▸ **EXERCISE GOAL**
Can you find the lines of the listing that include "SyncE" and copy every one?

--------

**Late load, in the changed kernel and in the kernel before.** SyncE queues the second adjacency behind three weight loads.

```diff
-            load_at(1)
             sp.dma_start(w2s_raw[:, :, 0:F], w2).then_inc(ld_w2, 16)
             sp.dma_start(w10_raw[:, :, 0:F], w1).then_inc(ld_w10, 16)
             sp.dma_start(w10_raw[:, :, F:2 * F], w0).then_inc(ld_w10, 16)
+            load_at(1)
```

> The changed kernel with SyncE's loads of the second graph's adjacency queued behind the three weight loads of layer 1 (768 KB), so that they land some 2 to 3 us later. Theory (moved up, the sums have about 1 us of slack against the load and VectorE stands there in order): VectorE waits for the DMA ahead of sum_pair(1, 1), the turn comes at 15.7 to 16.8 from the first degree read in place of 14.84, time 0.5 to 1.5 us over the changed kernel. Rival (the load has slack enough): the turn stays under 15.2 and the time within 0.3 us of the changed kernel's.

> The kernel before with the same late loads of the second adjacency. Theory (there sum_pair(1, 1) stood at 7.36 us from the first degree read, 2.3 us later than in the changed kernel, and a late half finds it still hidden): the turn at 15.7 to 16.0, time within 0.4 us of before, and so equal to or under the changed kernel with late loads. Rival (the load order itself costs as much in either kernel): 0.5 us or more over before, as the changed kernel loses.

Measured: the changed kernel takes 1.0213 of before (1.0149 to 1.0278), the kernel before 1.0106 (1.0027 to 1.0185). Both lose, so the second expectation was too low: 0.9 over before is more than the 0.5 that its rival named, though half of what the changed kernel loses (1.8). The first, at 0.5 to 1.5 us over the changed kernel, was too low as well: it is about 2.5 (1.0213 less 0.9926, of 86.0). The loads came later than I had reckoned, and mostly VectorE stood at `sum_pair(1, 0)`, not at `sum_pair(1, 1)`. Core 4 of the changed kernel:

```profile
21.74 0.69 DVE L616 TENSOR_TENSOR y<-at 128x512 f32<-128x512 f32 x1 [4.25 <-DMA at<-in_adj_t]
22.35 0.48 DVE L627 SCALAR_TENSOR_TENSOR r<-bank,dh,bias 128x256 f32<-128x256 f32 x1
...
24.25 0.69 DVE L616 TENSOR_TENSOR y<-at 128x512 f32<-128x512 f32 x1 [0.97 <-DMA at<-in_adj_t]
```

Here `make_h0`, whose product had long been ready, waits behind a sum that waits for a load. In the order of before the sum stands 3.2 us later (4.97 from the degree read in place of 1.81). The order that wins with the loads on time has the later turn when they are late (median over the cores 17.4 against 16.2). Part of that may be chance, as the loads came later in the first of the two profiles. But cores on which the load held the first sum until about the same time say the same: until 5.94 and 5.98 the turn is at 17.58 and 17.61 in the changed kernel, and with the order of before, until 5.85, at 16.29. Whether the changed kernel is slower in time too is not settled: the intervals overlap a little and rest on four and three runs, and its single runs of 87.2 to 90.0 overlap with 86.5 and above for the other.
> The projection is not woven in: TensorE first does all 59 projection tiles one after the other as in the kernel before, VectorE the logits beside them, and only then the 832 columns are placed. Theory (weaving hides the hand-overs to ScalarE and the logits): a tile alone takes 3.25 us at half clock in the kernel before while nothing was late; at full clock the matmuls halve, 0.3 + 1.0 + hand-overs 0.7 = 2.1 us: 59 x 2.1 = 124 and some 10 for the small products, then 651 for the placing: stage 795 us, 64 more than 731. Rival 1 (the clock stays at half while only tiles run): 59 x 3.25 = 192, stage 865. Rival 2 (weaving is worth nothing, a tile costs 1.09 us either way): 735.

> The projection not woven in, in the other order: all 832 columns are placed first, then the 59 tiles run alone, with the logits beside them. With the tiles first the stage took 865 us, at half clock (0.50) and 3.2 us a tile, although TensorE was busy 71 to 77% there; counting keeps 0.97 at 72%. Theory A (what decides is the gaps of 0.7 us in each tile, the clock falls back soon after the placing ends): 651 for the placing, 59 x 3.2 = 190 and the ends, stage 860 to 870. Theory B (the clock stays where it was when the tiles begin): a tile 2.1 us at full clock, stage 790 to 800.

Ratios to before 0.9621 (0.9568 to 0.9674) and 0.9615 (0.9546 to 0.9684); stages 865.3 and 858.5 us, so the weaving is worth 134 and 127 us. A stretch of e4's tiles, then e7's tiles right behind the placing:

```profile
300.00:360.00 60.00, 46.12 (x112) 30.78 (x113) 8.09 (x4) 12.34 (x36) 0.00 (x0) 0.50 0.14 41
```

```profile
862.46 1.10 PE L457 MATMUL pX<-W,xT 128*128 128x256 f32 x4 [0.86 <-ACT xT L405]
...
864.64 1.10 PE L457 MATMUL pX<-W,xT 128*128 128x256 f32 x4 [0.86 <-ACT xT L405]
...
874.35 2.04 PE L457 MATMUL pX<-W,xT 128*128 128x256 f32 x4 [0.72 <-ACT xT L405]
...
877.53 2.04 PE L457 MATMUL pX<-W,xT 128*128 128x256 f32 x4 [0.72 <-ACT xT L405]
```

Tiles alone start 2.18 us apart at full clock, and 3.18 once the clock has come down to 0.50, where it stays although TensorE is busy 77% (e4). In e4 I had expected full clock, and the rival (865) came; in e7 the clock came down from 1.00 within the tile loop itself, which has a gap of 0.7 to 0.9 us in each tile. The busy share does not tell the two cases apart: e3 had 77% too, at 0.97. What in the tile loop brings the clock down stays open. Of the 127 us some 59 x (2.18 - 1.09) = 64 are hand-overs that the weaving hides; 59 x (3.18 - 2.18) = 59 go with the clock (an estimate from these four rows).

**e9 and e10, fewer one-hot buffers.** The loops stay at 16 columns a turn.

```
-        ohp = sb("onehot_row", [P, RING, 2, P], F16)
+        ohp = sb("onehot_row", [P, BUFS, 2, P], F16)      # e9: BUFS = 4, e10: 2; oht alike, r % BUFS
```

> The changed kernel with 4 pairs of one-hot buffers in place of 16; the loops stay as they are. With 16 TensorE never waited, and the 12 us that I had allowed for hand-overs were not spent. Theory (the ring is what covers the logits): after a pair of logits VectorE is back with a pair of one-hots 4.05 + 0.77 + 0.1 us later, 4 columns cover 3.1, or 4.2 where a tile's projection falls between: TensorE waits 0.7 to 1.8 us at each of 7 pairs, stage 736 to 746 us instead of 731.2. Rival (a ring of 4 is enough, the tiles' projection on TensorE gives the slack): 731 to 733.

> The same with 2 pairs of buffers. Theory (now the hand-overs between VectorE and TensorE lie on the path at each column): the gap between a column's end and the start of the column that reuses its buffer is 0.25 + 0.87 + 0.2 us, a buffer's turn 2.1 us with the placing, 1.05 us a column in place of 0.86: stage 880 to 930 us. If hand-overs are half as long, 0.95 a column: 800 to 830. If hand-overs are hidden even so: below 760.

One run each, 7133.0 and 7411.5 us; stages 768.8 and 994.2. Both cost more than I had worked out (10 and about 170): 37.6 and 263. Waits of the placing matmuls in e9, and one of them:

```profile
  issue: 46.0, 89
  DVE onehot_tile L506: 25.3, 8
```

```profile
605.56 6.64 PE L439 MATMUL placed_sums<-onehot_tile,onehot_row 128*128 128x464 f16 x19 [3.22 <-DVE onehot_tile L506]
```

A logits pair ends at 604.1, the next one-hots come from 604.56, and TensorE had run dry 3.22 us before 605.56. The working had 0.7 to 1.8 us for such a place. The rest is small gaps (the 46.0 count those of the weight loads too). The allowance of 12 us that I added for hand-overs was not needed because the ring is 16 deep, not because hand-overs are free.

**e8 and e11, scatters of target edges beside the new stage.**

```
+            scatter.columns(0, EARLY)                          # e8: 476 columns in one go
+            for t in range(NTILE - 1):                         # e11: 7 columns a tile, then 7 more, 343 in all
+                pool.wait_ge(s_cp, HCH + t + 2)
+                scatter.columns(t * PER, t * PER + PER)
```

--------

▸ **TASK RESPONSE**
**Late load, in the changed kernel and in the kernel before.** SyncE queues the second adjacency behind three weight loads.
> The changed kernel with SyncE's loads of the second graph's adjacency queued behind the three weight loads of layer 1 (768 KB), so that they land some 2 to 3 us later. Theory (moved up, the sums have about 1 us of slack against the load and VectorE stands there in order): VectorE waits for the DMA ahead of sum_pair(1, 1), the turn comes at 15.7 to 16.8 from the first degree read in place of 14.84, time 0.5 to 1.5 us over the changed kernel. Rival (the load has slack enough): the turn stays under 15.2 and the time within 0.3 us of the changed kernel's.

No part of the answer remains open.